WHAT TO DO: Find every line below with the string "vproj" and pick it out.

Collected data
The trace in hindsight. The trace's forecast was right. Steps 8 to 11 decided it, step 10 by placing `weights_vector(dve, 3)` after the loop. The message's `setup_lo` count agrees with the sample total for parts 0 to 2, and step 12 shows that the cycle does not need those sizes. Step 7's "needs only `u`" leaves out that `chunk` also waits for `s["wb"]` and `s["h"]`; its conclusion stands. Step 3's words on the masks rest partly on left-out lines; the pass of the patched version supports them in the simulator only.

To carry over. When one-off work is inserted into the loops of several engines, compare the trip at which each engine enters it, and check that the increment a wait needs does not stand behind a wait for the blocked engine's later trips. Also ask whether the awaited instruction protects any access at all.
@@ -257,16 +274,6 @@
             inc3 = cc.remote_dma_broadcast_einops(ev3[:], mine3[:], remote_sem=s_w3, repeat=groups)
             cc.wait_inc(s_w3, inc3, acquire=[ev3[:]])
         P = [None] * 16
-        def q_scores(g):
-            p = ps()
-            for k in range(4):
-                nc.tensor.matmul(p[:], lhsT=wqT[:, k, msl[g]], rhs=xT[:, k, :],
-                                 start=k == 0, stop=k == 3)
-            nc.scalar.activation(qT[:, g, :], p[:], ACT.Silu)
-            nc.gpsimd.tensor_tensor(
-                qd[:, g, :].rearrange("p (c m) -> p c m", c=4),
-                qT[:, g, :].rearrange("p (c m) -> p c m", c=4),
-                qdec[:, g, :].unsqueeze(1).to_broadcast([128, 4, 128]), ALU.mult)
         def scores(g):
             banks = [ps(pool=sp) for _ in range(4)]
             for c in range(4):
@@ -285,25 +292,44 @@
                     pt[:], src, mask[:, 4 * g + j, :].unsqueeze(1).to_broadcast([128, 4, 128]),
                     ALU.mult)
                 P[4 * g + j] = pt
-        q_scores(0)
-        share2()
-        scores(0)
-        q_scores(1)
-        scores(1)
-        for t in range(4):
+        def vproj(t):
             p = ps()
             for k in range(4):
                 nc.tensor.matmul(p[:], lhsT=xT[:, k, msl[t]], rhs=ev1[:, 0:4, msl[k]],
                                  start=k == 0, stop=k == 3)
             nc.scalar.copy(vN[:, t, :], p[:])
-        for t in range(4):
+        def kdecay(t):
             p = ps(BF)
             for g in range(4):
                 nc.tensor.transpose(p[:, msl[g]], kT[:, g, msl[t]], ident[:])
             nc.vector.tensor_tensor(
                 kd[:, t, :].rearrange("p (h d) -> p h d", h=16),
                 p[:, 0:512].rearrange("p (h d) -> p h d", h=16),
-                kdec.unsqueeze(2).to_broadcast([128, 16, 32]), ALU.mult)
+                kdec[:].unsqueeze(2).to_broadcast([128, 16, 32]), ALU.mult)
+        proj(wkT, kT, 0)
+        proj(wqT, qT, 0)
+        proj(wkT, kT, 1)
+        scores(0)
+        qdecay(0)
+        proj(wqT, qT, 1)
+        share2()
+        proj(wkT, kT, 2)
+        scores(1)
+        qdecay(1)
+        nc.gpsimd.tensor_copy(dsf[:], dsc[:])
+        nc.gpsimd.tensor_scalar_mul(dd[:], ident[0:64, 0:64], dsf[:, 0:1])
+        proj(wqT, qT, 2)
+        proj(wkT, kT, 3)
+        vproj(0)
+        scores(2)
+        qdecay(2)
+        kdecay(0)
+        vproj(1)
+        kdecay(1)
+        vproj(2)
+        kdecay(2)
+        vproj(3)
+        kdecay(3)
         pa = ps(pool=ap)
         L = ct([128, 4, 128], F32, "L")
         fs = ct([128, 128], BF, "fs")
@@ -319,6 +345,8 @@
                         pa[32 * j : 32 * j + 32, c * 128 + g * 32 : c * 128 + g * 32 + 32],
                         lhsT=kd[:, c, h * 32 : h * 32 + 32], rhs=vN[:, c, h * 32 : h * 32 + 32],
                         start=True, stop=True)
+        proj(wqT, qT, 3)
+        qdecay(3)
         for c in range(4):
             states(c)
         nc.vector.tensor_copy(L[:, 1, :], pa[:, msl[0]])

RESPONSE TO THE TASK:
+        def vproj(t):
+        vproj(0)
+        vproj(1)
+        vproj(2)
+        vproj(3)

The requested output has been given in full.